Here’s a photo I took of it this afternoon, once I had all the plants and stuff in (click, as always, to enlarge):


There are about two dozen plastic plants in there, but I tried to get it as close to natural-ish as I could (I’m done with the little plastic castle look). I bought the smaller black rocks, but those bigger round rocks I collected from the edge of the Potomac river flood plain near Crystal City (after testing and discarding a couple others after they proved to jack up the pH of the water too much). Anyway, I like the look, the fish like the hiding places, and it’s as close to the “planted” look I’m going to get with one 20w bulb.

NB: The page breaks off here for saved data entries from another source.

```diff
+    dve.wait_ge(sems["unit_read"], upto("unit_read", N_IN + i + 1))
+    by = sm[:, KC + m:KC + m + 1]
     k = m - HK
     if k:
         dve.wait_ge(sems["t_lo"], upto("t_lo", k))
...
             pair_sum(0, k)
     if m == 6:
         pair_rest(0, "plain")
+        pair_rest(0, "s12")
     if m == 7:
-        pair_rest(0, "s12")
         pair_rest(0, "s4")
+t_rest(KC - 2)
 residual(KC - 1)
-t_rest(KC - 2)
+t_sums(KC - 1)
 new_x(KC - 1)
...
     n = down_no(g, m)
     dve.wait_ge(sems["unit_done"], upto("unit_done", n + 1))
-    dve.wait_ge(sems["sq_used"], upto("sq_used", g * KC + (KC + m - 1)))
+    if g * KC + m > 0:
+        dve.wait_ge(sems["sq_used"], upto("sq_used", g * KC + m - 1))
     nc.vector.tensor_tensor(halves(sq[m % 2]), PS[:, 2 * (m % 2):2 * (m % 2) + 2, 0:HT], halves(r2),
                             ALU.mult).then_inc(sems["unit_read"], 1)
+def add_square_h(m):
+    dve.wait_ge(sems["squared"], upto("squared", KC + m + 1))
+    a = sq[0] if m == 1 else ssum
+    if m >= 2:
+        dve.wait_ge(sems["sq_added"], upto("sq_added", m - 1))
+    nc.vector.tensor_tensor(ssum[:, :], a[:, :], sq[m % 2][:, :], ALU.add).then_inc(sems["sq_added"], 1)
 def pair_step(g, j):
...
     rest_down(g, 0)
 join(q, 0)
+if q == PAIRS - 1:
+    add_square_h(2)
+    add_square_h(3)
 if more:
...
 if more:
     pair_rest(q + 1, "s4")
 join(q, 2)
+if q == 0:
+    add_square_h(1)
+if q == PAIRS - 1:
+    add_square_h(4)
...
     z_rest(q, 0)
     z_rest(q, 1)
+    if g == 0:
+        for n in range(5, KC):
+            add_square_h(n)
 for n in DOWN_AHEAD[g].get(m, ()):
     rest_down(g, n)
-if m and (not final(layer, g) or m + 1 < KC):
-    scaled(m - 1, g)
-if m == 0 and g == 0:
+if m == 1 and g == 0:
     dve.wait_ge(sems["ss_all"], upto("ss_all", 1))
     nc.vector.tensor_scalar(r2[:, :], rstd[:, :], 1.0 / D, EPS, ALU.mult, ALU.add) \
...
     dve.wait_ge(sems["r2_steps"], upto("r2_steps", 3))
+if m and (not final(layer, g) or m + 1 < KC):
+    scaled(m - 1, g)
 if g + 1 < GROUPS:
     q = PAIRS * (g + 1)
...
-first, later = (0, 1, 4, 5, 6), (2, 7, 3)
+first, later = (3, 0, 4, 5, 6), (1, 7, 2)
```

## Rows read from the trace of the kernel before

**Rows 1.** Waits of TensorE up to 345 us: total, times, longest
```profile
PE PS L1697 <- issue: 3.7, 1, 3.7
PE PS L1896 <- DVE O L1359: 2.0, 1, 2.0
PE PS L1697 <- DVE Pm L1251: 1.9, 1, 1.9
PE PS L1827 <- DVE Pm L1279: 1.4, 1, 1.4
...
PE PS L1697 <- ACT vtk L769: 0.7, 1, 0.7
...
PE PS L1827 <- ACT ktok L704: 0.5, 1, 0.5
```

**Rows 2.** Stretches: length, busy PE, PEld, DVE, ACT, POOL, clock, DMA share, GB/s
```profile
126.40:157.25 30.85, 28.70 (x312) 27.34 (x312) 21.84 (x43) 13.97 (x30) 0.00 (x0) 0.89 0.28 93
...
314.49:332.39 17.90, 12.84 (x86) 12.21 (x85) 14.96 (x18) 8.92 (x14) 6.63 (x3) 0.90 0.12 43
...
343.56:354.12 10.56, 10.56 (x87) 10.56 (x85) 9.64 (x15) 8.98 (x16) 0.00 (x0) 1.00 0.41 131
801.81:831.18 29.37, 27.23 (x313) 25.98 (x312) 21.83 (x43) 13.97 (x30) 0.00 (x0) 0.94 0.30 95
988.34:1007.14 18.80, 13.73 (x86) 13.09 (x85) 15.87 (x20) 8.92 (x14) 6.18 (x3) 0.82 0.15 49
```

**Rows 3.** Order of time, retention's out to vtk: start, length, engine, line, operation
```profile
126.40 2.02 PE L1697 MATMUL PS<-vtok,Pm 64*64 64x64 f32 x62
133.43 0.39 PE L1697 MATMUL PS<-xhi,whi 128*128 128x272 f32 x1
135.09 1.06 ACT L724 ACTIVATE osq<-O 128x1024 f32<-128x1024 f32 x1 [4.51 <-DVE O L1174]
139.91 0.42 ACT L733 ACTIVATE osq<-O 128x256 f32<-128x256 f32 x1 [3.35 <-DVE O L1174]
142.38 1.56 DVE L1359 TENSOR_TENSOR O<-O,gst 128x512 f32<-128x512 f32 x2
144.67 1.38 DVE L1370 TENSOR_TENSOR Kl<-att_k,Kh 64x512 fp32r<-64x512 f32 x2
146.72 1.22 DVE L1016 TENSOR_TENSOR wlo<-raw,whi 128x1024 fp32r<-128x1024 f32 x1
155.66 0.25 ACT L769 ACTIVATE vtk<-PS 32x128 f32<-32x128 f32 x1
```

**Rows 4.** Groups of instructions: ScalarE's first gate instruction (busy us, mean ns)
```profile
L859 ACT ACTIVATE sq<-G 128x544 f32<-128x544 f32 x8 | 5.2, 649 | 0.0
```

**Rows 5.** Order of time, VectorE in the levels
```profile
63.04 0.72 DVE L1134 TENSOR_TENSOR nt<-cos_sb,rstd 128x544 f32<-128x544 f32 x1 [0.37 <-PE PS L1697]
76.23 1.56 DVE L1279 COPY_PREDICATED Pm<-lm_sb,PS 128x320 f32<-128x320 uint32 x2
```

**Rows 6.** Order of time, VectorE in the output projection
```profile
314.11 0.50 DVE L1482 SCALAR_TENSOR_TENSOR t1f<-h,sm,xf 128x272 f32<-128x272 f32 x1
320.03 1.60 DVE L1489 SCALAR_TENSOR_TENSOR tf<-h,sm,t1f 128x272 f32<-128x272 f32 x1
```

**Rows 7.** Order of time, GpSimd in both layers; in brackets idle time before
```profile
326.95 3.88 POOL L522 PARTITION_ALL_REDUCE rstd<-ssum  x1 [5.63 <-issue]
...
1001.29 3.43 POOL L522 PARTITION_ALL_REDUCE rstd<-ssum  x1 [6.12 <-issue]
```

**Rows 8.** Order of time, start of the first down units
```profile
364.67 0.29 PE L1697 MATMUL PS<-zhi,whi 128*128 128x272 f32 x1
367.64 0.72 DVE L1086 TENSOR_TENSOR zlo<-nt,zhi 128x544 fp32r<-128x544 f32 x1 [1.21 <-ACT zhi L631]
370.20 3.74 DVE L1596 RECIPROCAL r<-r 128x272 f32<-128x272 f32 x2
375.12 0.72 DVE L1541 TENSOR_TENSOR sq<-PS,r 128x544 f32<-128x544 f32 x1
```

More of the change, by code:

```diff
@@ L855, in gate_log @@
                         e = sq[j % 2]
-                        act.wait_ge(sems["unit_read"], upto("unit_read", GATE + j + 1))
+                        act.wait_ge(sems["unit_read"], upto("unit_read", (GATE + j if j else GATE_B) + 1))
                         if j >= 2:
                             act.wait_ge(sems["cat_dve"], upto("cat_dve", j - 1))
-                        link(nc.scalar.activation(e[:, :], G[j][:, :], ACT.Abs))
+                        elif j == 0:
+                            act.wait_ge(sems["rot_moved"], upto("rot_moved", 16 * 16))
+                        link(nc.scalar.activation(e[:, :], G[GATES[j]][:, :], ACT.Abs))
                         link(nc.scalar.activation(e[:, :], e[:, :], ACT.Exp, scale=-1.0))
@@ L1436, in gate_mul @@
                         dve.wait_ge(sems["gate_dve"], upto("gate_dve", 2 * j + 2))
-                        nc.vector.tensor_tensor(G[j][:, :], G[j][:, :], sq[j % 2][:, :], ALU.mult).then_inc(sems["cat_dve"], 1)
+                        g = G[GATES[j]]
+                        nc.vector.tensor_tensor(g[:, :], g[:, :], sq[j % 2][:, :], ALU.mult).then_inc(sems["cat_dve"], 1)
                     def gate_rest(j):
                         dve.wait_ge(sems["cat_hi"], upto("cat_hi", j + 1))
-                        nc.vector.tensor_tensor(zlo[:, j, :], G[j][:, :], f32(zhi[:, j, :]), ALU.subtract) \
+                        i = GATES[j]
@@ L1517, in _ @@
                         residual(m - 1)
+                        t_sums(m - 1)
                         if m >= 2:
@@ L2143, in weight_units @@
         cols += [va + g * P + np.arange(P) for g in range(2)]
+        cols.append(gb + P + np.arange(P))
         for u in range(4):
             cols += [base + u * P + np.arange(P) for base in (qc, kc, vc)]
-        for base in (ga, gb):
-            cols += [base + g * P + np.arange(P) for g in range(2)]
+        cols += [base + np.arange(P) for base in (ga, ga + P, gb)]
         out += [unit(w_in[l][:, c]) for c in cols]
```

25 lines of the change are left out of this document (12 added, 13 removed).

As I said, there are only six fish in there now, but I managed catch three of them, representing both species, in one shot here; the cories are cavorting, as a cherry barb looks on disapprovingly:


In case anybody is actually interested, I put some more pictures over in the photo gallery in the pets section. There are a couple of cories there begging for the LoLcat treatment, but I can’t think of anything good.